Albay Mujen'den başka, Türkiye'ye gelen bir diğer Fransız temsilcisi de Klod Farer'di. Abilov, Azerbaycan SSC Dışişleri Halk Komiserliğine gönderdiği 11 Temmuz 1922 tarihli mektubunda bu konuda şunları bildiriyor: ''İzmit yöresinde bulunan askerleri denetlemek için cepheye giden Mustafa Kemal, orada tanınmış Fransız yazarı ve ünlü Türkofil (Türk dostu) Klod Farer'le buluştu.

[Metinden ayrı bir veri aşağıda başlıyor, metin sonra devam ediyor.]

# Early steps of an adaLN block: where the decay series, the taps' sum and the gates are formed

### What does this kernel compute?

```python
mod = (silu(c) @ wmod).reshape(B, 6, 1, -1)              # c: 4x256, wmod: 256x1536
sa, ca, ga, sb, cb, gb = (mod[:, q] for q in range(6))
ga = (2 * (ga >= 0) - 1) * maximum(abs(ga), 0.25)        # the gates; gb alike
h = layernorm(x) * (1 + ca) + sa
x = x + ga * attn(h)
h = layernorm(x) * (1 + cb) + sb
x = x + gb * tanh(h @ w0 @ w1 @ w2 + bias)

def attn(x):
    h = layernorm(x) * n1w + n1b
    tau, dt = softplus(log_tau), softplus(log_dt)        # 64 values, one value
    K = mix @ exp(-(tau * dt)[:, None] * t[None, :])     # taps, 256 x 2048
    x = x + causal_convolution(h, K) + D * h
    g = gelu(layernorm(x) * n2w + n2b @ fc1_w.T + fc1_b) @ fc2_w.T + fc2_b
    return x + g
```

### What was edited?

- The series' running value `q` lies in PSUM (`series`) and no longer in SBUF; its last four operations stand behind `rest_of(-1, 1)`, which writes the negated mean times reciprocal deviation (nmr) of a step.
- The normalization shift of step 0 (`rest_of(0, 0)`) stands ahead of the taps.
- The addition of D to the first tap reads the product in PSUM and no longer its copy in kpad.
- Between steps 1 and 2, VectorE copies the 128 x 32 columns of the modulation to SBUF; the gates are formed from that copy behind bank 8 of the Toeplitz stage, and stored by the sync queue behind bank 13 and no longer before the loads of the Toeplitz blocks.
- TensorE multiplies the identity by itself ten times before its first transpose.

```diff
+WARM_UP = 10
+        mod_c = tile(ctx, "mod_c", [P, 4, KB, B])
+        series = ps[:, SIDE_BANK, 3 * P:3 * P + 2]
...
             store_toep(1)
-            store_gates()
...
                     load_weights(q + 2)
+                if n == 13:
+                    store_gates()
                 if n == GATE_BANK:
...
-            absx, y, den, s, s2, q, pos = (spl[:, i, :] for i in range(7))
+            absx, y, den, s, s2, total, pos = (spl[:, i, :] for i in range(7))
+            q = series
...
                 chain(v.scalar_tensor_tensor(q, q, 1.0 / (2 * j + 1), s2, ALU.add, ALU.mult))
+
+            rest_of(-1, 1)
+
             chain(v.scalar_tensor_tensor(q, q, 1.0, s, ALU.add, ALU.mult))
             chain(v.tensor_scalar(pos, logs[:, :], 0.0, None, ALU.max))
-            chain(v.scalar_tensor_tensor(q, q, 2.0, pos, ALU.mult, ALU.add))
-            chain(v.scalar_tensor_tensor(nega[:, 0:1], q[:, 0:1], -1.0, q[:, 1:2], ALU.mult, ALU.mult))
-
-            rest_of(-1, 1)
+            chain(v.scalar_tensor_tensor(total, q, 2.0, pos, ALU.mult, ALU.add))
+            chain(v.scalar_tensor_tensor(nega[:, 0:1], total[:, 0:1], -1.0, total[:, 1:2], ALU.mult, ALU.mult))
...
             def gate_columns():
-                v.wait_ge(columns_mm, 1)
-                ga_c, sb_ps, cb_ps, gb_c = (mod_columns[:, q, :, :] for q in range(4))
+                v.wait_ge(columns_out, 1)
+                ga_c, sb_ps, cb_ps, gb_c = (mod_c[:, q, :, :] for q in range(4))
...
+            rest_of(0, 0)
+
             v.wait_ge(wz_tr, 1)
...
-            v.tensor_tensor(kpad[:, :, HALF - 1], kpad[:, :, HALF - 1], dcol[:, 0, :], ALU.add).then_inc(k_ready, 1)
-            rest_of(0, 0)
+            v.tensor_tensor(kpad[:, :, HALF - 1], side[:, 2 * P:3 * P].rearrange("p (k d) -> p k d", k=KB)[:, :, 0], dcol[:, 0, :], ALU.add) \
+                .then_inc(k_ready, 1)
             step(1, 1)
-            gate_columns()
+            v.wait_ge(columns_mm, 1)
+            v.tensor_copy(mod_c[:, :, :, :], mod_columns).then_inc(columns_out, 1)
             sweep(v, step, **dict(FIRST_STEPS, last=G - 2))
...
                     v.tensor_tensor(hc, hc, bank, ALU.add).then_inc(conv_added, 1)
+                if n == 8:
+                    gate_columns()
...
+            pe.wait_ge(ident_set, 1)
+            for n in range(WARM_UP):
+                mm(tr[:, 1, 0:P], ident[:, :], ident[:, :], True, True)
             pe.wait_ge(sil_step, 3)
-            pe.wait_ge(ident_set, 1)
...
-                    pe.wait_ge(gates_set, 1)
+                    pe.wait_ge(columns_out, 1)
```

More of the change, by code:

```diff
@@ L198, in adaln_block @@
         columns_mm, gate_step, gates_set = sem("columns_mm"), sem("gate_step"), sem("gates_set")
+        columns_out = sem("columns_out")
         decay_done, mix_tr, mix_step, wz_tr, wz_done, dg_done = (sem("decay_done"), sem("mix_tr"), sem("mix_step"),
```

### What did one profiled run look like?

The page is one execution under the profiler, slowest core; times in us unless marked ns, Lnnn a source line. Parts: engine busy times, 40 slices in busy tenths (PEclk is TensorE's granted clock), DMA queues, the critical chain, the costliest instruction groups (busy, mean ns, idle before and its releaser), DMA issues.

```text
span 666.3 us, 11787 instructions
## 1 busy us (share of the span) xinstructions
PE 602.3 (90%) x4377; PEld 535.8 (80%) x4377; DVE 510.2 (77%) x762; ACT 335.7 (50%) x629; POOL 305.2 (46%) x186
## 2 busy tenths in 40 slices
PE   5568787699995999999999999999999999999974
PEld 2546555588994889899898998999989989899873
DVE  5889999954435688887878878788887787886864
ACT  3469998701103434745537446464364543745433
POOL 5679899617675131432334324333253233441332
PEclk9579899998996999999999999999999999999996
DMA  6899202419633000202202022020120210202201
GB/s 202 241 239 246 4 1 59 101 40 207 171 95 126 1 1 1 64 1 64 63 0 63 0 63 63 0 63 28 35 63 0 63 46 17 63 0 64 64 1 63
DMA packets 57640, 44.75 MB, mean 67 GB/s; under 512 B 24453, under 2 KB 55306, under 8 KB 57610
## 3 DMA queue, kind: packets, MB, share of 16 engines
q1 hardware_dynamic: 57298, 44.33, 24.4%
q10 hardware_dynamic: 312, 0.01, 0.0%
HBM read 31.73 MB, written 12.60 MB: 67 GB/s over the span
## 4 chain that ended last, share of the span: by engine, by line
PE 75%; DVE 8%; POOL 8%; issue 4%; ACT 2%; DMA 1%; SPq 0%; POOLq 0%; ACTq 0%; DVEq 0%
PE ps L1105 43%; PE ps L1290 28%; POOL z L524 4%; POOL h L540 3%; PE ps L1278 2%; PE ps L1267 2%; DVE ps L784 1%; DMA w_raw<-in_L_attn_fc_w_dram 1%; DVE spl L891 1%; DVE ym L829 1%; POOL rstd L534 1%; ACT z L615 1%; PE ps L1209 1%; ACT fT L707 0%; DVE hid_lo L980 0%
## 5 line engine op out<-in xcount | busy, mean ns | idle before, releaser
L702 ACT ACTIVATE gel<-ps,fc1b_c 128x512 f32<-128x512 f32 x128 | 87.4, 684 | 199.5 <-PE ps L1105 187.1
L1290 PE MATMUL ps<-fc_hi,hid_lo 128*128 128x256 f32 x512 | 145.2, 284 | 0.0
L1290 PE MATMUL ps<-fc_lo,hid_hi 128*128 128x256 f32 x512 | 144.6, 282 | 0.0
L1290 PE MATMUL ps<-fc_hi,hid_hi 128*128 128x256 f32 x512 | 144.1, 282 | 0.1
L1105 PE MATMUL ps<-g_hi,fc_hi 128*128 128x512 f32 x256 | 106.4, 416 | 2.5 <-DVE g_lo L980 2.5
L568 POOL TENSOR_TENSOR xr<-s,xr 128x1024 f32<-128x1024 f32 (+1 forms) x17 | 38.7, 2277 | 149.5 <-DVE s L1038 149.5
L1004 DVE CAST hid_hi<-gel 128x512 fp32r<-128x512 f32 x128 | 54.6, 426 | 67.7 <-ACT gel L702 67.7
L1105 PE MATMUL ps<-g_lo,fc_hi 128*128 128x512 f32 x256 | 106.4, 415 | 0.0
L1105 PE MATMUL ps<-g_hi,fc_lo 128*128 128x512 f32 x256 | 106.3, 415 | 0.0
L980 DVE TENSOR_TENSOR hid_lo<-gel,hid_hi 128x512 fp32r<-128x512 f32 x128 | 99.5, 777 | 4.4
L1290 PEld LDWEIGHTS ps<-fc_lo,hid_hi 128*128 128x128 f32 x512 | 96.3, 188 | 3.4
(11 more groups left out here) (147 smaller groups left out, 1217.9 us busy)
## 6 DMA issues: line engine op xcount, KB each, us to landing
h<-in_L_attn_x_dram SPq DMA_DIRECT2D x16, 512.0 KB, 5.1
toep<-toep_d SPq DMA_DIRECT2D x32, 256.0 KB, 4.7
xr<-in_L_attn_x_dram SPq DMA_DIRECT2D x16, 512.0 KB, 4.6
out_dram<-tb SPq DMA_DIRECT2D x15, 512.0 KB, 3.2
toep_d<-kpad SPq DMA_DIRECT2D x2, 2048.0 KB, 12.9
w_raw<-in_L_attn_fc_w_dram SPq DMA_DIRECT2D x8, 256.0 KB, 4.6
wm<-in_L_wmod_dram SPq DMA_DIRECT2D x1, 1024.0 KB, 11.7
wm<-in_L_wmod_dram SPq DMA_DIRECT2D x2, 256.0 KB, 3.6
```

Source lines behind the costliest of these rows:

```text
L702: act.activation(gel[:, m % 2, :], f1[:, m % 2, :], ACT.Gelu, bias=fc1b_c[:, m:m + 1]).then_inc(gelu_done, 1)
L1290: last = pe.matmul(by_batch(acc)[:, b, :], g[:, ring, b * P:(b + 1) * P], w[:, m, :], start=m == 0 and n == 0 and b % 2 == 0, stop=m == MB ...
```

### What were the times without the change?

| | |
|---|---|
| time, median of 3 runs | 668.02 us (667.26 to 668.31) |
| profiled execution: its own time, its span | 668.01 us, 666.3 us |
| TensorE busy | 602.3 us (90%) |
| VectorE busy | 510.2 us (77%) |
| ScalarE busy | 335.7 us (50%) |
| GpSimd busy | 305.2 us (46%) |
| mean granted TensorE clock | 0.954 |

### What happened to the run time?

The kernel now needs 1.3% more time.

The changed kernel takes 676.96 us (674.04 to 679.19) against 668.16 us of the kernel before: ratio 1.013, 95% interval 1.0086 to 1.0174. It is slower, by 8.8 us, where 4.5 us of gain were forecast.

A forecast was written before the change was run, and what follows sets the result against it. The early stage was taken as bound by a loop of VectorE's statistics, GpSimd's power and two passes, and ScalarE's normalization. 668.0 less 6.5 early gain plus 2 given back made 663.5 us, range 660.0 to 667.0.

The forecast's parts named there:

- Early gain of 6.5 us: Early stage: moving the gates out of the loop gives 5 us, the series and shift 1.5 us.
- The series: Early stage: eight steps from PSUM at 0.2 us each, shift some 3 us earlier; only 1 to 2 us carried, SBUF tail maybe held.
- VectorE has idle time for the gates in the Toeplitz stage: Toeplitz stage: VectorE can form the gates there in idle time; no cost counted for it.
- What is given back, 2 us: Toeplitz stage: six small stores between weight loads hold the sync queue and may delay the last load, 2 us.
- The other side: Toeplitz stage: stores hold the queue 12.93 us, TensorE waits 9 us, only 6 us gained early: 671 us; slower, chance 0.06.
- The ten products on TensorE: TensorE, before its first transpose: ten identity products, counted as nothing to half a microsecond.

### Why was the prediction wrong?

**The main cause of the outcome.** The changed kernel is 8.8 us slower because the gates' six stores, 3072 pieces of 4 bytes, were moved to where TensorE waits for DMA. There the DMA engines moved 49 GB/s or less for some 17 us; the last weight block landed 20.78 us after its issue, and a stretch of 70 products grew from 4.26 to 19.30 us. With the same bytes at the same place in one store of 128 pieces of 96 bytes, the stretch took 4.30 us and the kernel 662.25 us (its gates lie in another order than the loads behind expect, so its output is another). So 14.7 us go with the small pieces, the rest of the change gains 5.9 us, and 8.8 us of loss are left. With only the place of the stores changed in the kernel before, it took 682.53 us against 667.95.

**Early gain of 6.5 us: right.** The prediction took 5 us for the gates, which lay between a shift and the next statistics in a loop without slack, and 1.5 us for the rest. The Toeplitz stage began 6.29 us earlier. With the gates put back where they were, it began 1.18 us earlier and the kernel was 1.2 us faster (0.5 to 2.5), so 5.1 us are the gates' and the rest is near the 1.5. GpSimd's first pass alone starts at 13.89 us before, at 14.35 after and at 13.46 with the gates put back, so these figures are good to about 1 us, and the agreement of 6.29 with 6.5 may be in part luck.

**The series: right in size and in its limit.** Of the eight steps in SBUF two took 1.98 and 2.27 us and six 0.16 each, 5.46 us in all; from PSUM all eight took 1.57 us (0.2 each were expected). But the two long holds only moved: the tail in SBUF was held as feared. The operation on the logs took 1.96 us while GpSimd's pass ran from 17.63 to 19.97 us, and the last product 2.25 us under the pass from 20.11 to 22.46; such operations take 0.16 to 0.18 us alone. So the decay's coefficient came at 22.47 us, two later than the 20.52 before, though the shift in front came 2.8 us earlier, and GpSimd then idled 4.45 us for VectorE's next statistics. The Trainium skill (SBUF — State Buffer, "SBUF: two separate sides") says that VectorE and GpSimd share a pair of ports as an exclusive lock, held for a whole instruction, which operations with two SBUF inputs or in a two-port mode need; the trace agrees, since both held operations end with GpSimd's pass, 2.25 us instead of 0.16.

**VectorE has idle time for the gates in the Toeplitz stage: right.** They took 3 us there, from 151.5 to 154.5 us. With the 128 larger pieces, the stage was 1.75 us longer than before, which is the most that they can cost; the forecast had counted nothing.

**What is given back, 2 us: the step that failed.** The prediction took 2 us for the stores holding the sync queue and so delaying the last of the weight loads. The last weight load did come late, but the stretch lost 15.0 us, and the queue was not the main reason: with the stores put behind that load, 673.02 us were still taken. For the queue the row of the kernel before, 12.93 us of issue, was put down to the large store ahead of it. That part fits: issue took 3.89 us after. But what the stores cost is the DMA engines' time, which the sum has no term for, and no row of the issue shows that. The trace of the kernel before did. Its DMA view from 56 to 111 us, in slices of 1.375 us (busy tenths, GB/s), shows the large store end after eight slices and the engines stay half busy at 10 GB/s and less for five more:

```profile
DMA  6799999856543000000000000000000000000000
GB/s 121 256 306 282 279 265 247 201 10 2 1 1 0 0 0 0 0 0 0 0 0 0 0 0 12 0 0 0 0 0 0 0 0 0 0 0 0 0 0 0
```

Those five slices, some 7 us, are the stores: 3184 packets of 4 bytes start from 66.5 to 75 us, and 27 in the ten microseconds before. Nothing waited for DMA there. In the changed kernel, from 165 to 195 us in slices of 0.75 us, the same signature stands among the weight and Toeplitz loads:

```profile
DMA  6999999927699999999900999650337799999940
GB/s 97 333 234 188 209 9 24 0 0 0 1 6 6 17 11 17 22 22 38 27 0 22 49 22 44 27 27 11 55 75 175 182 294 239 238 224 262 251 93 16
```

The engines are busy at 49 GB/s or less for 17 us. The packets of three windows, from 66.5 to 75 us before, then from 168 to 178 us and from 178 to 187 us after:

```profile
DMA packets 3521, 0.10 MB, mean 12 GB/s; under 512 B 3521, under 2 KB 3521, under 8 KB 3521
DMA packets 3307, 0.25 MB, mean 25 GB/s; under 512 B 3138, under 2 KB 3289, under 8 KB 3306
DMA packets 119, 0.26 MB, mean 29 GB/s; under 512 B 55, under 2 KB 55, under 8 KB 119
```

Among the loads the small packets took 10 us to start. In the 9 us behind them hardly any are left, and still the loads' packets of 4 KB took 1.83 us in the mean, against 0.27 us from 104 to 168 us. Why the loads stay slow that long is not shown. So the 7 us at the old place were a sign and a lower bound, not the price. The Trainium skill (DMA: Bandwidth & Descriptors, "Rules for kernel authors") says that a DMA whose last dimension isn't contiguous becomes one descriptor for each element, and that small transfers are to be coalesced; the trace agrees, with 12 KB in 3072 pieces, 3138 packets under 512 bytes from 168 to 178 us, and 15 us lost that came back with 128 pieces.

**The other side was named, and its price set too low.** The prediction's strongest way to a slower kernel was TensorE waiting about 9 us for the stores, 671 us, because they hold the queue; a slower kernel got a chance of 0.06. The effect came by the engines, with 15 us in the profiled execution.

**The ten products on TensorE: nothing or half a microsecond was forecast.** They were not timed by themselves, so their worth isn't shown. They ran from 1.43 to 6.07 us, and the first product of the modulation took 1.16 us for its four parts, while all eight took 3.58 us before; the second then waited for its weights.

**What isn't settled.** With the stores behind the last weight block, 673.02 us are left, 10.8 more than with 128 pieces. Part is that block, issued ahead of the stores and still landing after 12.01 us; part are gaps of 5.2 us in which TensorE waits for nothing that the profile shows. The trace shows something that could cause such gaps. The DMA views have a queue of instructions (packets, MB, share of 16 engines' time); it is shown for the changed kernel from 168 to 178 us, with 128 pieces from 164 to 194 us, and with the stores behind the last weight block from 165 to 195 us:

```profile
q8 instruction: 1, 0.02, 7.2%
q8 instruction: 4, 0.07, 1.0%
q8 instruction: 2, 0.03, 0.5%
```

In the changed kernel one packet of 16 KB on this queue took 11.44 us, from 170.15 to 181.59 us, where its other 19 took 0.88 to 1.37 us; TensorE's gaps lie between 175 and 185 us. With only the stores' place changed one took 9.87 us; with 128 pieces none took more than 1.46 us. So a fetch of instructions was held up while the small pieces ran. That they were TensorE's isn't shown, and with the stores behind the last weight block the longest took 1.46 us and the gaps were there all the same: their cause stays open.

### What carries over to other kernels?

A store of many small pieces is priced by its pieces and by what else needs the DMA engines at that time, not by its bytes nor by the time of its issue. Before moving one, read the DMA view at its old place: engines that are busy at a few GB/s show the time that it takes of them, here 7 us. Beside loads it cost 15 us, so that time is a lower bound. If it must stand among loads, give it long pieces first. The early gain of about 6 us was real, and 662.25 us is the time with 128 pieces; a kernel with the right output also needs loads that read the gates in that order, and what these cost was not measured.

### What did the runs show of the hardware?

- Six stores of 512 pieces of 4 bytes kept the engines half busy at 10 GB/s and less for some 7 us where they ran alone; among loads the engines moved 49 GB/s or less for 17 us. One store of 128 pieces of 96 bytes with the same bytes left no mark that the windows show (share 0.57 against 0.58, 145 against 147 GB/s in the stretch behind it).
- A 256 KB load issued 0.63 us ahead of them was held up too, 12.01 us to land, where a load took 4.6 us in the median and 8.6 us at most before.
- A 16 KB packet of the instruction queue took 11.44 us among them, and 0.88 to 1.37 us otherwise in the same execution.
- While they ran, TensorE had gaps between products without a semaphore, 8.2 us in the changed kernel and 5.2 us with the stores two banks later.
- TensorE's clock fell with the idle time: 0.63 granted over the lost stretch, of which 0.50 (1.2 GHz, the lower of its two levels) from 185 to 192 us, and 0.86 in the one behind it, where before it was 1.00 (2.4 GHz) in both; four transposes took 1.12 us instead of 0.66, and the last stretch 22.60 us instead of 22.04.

Gazetelerin ve resmi kişilerin bildirdiğine göre, bu görüşme sözde bir rastlantıydı. Ama bu görüşmenin daha önceden hazırlandığına ve politik bir temele sahip olduğuna ilişkin düşüncem doğrulandı. 18 Haziranda, İzmit'te K.Farer onuruna düzenlenen bir ziyafette Mustafa Kemal büyük bir coşkuyla karşılanan uzun bir söylev verdi. Kuşkusuz bu durumda K.Farer, Fransa'nın siyasi alanı oluyordu ve Mustafa Kemal'le kişisel görüşmeler yapmakla görevliydi. Önceki raporumda, Fransa'nın TBMM'yle tek başına anlaşma yapma eğilimi konusundaki düşüncemi, doğrulamak için K.Farer'in gelişi ve yaptığı görüşmeler iyi bir kanıt olmaktadır'' (*).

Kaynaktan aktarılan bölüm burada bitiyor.